Aujourd’hui, la gauche est revenue au pouvoir. L’espoir réformiste est nettement moins fort. Le PCF n’est plus que l’ombre de lui-même. Le FN a repris le slogan « fabriquons français », il a juste rajouté « avec des Français ». Le PS s’est enfoncé encore plus dans un réalisme capitaliste, il fait payer aux classes populaires la crise du système. La droite et le PS sont pour l’Europe capitaliste, seules les idées sociétales les séparent encore. L’alternance ne gène pas les bourgeois et permet de faire encore illusion. Depuis les années 1980, une fraction du prolétariat n’a jamais connu le travail. Pour beaucoup, il n’y a même plus l’espoir de voir ses enfants prendre l’ascenseur social. La bourgeoisie, depuis 1974, est toujours à l’offensive, pour renforcer « la compétitivité de la France ». Elle est juste freinée par des luttes, 1995, 2010, que les directions syndicales cherchent à désamorcer.
Abattre le capitalisme.
L’immense espoir que mettaient les prolétaires dans l’arrivée de la gauche au pouvoir n’a pas changé grand chose. Ils seraient étonnés, ceux qui avaient donné des années de leur vie et qui rêvaient de la gauche au pouvoir, de voir le résultat. Un meilleur partage des richesses, mais la société n’a jamais été aussi inégalitaire. Des « services publiques » partout, ils ont le plus été privatisés sous Jospin (avec des ministres PCF). La fin de la Françafrique, elle existe toujours. La médecine gratuite, on restructure et on ferme des hôpitaux. Pourtant, l’espoir avait été grand.
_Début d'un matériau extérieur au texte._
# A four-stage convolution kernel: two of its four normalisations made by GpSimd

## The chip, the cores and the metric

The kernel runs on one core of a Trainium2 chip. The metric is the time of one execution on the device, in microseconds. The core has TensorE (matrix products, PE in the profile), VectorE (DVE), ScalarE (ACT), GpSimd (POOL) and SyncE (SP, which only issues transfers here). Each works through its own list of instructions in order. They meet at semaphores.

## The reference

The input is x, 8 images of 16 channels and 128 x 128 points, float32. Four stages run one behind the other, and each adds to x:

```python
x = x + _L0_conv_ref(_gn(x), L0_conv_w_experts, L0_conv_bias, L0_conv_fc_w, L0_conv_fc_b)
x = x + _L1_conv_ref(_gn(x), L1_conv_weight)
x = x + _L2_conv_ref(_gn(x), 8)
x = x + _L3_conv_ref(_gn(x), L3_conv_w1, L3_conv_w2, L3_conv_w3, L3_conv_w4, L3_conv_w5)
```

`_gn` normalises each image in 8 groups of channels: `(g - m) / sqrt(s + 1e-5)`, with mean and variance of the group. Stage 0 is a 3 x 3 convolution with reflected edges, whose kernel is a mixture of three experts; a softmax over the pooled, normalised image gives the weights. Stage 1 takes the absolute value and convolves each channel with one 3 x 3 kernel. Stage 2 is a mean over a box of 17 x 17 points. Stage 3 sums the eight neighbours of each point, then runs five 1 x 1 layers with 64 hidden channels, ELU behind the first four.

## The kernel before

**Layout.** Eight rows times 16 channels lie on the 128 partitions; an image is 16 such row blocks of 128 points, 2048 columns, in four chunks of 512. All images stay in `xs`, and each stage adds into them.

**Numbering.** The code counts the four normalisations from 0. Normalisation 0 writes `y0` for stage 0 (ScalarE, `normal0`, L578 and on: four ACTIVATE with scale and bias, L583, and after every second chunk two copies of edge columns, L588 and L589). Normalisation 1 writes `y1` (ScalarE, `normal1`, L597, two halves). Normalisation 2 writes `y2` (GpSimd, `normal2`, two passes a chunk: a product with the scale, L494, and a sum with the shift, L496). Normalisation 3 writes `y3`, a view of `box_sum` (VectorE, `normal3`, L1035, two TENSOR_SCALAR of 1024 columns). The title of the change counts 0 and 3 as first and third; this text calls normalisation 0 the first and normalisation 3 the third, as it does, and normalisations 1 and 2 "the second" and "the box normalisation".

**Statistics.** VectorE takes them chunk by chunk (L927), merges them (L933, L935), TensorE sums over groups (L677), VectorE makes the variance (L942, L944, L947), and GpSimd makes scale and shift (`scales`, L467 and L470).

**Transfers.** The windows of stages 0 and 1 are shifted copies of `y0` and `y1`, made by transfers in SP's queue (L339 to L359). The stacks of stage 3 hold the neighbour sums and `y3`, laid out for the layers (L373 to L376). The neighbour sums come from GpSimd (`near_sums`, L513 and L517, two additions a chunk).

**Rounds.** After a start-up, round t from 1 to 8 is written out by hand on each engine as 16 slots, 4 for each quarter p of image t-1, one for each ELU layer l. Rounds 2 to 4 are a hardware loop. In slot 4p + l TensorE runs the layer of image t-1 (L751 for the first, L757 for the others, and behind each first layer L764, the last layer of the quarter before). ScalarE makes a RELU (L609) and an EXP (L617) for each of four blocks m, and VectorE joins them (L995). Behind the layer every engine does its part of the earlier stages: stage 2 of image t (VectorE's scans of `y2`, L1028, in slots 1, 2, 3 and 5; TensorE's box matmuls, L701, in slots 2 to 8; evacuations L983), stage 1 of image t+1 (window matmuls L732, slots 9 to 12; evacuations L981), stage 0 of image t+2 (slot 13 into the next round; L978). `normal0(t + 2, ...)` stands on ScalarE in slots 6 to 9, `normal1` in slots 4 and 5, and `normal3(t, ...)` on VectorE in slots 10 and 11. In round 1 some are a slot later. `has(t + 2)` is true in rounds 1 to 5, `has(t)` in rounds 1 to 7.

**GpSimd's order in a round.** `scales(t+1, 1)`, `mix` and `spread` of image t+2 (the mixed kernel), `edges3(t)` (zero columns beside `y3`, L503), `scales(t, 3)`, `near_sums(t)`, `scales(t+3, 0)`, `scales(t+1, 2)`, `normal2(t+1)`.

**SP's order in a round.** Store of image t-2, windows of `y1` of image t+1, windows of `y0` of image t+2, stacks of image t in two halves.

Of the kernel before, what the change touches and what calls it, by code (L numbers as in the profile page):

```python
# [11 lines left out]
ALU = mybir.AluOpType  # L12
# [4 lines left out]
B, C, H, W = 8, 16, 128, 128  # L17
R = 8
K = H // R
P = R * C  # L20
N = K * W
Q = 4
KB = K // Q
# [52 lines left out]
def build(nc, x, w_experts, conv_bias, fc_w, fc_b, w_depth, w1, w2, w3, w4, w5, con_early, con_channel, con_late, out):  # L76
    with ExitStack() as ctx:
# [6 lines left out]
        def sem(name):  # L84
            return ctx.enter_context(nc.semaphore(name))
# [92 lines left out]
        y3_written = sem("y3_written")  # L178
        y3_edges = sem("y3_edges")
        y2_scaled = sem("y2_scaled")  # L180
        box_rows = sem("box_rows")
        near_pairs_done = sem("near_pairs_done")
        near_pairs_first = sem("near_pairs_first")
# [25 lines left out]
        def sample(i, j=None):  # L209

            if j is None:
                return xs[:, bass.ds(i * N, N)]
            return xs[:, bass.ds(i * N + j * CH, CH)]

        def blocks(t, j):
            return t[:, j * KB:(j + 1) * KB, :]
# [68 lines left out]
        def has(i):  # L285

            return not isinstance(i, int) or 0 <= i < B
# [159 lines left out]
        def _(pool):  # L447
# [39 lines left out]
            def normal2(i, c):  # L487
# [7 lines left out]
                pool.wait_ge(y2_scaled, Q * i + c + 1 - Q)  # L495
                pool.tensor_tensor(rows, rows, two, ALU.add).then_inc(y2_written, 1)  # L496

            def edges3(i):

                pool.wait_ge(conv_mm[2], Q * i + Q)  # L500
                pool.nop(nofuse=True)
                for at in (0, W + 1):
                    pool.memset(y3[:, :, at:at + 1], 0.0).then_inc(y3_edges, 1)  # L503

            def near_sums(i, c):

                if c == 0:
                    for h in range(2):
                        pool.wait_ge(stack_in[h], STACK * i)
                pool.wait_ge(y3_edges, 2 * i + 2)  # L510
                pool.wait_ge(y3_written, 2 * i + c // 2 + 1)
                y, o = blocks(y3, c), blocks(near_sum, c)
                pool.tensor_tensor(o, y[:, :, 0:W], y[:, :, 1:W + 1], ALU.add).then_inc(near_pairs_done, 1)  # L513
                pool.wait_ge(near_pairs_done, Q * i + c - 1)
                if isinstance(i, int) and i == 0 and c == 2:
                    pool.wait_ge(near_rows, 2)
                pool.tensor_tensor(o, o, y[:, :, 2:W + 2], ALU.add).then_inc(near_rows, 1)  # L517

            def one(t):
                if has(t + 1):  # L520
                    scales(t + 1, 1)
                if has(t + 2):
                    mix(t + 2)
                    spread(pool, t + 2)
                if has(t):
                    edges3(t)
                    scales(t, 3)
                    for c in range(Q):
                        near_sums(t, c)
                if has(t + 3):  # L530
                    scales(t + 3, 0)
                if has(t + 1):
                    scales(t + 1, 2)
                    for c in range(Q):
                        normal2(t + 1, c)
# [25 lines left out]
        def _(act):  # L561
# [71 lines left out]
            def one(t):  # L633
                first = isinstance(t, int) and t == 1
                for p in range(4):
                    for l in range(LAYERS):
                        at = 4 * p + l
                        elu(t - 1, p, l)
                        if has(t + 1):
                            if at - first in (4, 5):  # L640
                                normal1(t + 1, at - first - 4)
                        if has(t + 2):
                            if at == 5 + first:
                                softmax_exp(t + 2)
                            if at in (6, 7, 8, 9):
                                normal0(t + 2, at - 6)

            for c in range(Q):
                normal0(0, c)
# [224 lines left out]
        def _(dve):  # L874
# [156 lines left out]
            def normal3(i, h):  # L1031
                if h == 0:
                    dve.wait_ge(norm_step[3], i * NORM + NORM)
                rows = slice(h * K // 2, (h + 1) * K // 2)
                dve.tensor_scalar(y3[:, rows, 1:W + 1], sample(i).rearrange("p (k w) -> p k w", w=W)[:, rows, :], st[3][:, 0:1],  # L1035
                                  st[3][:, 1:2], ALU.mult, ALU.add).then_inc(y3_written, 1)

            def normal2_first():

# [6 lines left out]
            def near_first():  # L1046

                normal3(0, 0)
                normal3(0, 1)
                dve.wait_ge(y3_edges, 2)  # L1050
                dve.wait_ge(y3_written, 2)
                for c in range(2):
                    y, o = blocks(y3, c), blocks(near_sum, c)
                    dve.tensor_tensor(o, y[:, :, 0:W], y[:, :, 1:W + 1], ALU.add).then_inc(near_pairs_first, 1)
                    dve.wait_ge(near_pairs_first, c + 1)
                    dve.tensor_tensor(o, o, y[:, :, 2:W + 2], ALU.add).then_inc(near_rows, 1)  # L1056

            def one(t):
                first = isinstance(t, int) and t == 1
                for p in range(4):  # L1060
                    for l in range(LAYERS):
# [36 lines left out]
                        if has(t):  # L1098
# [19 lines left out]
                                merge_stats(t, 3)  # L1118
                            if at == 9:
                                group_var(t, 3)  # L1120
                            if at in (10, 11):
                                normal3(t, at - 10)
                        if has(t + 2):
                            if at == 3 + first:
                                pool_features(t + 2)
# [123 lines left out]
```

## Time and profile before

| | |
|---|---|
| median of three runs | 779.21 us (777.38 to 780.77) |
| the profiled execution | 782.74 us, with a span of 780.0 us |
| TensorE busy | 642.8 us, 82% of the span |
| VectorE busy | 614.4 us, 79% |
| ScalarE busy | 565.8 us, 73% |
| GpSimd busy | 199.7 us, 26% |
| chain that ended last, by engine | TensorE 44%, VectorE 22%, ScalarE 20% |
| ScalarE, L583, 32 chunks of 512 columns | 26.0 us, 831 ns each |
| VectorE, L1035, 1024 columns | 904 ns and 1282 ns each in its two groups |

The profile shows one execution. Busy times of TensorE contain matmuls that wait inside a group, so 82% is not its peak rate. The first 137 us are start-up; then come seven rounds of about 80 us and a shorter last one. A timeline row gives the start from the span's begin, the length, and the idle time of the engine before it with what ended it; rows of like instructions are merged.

Les propositions bourgeoises que nous devons combattre sont toujours là, le nationalisme et l’individualisme. Ces propositions sont tour à tour cultivées par la bourgeoisie ou des partis la représentant. Il faut les dénoncer inlassablement. Construire un camp, celui des exploités, ne pas choisir un camp bourgeois de gauche contre un de droite. Car c’est le capitalisme qui est cause de notre misère, la crise de ce système ce n’est pas dû à une mauvaise gestion, ou la faute des immigrés. Lever les doutes, donner l’espoir : faire passer l’idée qu’il faut abattre le capitalisme, qu’une autre société est possible. Cette idée se met en route dans les luttes, les résistances, dans nos réflexions, notre organisation. Cela passe aussi par l’étude des expériences, du passé (récent), en sachant en tirer des leçons.